Jon Scott Munzer

The Prosegments of Furin and PC7 as Potent Inhibitors of Proprotein Convertases IN VITRO AND EX VIVO ASSESSMENT OF THEIR EFFICACY AND SELECTIVITY

All proprotein convertases (PCs) of the subtilisin/kexin family contain an N-terminal prosegment that is presumed to act both as an intramolecular chaperone and an inhibitor of its parent enzyme. In this work, we examined inhibition by purified, recombinant bacterial prosegments of furin and PC7 on the in vitro processing of either the fluorogenic peptide pERTKR-MCA or the human immunodeficiency virus envelope glycoprotein gp160. These propeptides are potent inhibitors that display measurable selectivity toward specific proprotein convertases. Small, synthetic decapeptides derived from the C termini of the prosegments are also potent inhibitors, albeit less so than the full-length proteins, and the C-terminal P1 arginine is essential for inhibition. The bacterial, recombinant prosegments were also used to generate specific antisera, allowing us to study the intracellular metabolic fate of the prosegments of furin and PC7 expressed via vaccinia virus constructs. These vaccinia virus recombinants, along with transient transfectants of the preprosegments of furin and PC7, efficiently inhibited theex vivo processing of the neurotrophins nerve growth factor and brain-derived neurotrophic factor. Thus, we have demonstrated for the first time that PC prosegments, expressed ex vivo as independent domains, can act in trans to inhibit precursor maturation by intracellular PCs.
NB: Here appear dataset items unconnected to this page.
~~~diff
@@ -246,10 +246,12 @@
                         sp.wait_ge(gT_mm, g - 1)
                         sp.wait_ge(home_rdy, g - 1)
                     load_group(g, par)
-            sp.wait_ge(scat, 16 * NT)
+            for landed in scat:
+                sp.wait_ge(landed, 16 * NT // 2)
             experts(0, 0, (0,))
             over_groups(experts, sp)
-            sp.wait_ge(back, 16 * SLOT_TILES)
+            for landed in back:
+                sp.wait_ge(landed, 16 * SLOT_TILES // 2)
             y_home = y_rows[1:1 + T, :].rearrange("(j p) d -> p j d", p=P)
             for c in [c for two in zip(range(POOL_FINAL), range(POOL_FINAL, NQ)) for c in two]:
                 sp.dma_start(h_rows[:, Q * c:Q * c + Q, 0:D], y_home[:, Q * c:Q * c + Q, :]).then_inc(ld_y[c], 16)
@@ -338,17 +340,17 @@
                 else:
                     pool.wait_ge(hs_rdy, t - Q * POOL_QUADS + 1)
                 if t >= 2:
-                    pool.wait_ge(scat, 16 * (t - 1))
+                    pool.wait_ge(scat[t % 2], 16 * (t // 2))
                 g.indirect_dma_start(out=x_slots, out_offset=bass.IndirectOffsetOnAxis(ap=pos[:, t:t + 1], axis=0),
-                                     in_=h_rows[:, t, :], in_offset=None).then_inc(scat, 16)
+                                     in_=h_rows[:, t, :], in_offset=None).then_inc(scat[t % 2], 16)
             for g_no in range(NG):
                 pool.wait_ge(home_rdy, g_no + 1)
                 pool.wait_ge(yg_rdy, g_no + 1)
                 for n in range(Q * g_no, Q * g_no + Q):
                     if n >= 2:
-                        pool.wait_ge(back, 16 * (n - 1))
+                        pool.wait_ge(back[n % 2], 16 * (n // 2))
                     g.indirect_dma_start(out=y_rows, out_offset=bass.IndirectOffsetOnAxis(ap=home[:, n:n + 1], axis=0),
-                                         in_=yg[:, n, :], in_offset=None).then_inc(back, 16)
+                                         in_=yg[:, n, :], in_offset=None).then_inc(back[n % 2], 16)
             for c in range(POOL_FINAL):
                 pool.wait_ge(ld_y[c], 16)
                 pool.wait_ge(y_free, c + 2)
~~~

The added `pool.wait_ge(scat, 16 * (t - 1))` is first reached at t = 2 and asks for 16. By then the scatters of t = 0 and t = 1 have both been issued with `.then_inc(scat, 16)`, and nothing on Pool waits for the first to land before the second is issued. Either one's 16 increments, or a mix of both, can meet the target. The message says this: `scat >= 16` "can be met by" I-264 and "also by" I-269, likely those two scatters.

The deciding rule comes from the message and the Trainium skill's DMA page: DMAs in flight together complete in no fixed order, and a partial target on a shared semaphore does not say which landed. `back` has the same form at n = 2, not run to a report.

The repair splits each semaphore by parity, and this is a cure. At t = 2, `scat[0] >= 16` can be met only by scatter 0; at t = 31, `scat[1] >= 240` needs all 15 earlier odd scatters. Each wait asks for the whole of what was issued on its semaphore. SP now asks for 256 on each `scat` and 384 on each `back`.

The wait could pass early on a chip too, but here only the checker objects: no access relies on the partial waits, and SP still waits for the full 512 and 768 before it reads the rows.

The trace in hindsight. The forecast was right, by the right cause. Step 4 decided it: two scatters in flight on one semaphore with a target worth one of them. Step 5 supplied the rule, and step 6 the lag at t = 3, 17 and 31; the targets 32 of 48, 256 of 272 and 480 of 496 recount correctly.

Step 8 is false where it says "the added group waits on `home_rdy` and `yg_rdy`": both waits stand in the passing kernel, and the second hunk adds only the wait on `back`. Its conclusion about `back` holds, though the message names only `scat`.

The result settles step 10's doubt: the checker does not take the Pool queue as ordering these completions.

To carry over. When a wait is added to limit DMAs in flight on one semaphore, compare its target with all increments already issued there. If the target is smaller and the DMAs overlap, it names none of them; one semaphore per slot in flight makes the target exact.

α1-Antitrypsin Portland Inhibits Processing of Precursors Mediated by Proprotein Convertases Primarily within the Constitutive Secretory Pathway

We studied the extent of cellular inhibitory activity of α1-antitrypsin Portland (α1-PDX), a potent inhibitor of proprotein convertases of the subtilisin/kexin type. We compared the inhibitory effects of α1-PDX on the intracellular processing of two model precursors (pro-7B2 and POMC) mediated by six of the seven known mammalian convertases, namely furin, PC1, PC2, PACE4, PC5-A, PC5-B, and PC7. The substrates selected were pro7B2, a precursor cleaved within the trans-Golgi network (TGN), and pro-opiomelanocortin, which is processed in the TGN and secretory granules. Biosynthetic analyses were performed using either vaccinia virus expression in BSC40, GH4C1, and AtT20 cells, or stable transfectants of α1-PDX in AtT20 cells. Results revealed that α1-PDX inhibits processing of these precursors primarily within the constitutive secretory pathway and that α1-PDX is cleaved into a shorter form by some convertases. Evidence is presented demonstrating that in contrast to the full-length α1-PDX (64 kDa), the cleaved (56 kDa) secreted product does not significantly inhibit furin activity in vitro. Cellular expression of α1-PDX results in modified contents of mature secretory granules with increased levels of partially processed products. Biosynthetic and immunocytochemical analyses of AtT20/α1-PDX cells demonstrated that α1-PDX is primarily localized within the TGN, and that a small proportion enters secretory granules where it is mostly stored as the cleaved product.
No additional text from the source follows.